DIRECTIONS FOR THIS TASK ▸ Only one span of the listing below is wanted: the lines from the one with "act.wait_ge(ones_made, 1)" through the one with "0, :]).then_inc(of_half(r, tT_hi_done), 1)", reproduced exactly, both ends kept.

PROVIDED DATA ▸
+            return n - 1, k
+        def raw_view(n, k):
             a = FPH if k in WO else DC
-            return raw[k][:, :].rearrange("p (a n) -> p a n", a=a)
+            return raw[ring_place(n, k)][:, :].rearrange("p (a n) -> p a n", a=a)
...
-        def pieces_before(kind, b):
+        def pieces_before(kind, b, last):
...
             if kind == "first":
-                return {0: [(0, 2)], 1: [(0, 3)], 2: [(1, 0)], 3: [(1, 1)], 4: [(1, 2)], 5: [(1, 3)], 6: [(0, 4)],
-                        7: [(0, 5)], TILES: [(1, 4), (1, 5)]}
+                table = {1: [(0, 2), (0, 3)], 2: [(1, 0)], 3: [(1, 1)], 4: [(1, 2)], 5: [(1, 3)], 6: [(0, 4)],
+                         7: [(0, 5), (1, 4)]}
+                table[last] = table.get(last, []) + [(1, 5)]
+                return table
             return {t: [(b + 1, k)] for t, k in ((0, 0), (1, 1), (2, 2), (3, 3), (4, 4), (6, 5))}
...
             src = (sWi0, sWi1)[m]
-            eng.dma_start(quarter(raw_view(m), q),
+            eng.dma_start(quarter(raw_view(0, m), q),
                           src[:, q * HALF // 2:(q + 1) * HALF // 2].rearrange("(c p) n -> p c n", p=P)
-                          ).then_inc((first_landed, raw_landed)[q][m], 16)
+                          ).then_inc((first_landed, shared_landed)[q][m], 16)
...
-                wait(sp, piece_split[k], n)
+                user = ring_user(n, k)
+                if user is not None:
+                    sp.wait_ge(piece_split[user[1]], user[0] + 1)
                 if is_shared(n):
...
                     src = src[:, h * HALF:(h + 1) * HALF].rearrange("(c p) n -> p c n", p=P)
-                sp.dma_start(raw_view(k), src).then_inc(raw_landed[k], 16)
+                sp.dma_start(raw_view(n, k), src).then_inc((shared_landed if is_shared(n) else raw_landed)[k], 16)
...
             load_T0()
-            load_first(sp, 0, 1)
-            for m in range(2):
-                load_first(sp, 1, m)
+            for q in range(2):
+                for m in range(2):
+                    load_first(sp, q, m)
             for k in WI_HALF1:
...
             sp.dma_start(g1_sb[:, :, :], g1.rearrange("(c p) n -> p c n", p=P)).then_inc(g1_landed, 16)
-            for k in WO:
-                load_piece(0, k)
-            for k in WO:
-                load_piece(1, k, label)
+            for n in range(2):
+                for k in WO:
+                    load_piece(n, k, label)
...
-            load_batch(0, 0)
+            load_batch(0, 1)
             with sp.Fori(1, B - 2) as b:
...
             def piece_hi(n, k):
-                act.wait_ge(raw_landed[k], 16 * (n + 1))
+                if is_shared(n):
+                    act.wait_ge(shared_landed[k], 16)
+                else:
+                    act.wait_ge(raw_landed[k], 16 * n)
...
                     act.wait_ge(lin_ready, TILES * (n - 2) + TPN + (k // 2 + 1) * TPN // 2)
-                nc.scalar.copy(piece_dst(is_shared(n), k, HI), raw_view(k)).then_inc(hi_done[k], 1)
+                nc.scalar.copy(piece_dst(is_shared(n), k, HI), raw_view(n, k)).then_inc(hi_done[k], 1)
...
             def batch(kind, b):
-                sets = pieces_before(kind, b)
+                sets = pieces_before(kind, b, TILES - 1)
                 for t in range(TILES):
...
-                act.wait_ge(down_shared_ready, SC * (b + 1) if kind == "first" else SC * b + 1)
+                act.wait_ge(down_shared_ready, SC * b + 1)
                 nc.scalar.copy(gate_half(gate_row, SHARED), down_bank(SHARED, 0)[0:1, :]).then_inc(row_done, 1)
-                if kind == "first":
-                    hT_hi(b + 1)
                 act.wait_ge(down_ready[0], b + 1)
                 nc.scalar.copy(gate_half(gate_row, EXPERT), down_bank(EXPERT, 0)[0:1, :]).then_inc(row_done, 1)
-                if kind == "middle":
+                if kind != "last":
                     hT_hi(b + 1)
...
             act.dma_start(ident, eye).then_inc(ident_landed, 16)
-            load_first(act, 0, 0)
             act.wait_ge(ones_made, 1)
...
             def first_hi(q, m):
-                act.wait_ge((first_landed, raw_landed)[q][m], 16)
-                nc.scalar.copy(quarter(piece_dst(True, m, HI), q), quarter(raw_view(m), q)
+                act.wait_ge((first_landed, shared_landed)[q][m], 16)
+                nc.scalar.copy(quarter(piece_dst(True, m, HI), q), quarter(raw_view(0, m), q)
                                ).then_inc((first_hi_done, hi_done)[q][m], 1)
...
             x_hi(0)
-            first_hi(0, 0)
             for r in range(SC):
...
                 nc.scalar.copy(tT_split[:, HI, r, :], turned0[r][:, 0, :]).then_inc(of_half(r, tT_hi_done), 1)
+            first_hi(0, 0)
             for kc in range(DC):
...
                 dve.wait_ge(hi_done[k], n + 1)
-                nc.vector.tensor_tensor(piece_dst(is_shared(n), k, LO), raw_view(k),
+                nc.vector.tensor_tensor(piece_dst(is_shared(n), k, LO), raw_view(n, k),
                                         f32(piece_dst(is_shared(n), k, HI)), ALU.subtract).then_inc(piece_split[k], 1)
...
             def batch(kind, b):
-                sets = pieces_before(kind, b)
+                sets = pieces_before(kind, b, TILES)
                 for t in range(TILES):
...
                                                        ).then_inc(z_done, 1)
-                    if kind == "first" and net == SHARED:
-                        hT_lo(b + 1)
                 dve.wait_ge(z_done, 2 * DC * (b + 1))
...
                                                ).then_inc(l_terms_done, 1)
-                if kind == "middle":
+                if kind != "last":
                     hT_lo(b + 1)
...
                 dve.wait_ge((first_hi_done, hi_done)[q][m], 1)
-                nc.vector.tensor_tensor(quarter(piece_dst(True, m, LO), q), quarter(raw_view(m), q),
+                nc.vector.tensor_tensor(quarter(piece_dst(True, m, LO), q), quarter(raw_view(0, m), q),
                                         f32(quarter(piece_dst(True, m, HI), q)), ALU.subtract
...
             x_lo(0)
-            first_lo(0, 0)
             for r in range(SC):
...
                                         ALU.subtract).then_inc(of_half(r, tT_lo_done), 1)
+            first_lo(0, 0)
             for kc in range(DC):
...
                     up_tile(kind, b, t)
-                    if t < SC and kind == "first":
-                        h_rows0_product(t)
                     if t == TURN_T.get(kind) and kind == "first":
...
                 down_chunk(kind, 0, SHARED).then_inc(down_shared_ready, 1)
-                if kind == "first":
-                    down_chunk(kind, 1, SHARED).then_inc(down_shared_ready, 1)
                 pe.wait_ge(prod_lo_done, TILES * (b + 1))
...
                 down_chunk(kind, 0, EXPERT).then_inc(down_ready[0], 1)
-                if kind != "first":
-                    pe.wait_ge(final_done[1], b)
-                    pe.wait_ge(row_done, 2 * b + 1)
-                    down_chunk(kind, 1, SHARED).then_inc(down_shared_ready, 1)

RESULT OF THE TASK ▸
             act.wait_ge(ones_made, 1)
...
             def first_hi(q, m):
-                act.wait_ge((first_landed, raw_landed)[q][m], 16)
-                nc.scalar.copy(quarter(piece_dst(True, m, HI), q), quarter(raw_view(m), q)
+                act.wait_ge((first_landed, shared_landed)[q][m], 16)
+                nc.scalar.copy(quarter(piece_dst(True, m, HI), q), quarter(raw_view(0, m), q)
                                ).then_inc((first_hi_done, hi_done)[q][m], 1)
...
             x_hi(0)
-            first_hi(0, 0)
             for r in range(SC):
...
                 nc.scalar.copy(tT_split[:, HI, r, :], turned0[r][:, 0, :]).then_inc(of_half(r, tT_hi_done), 1)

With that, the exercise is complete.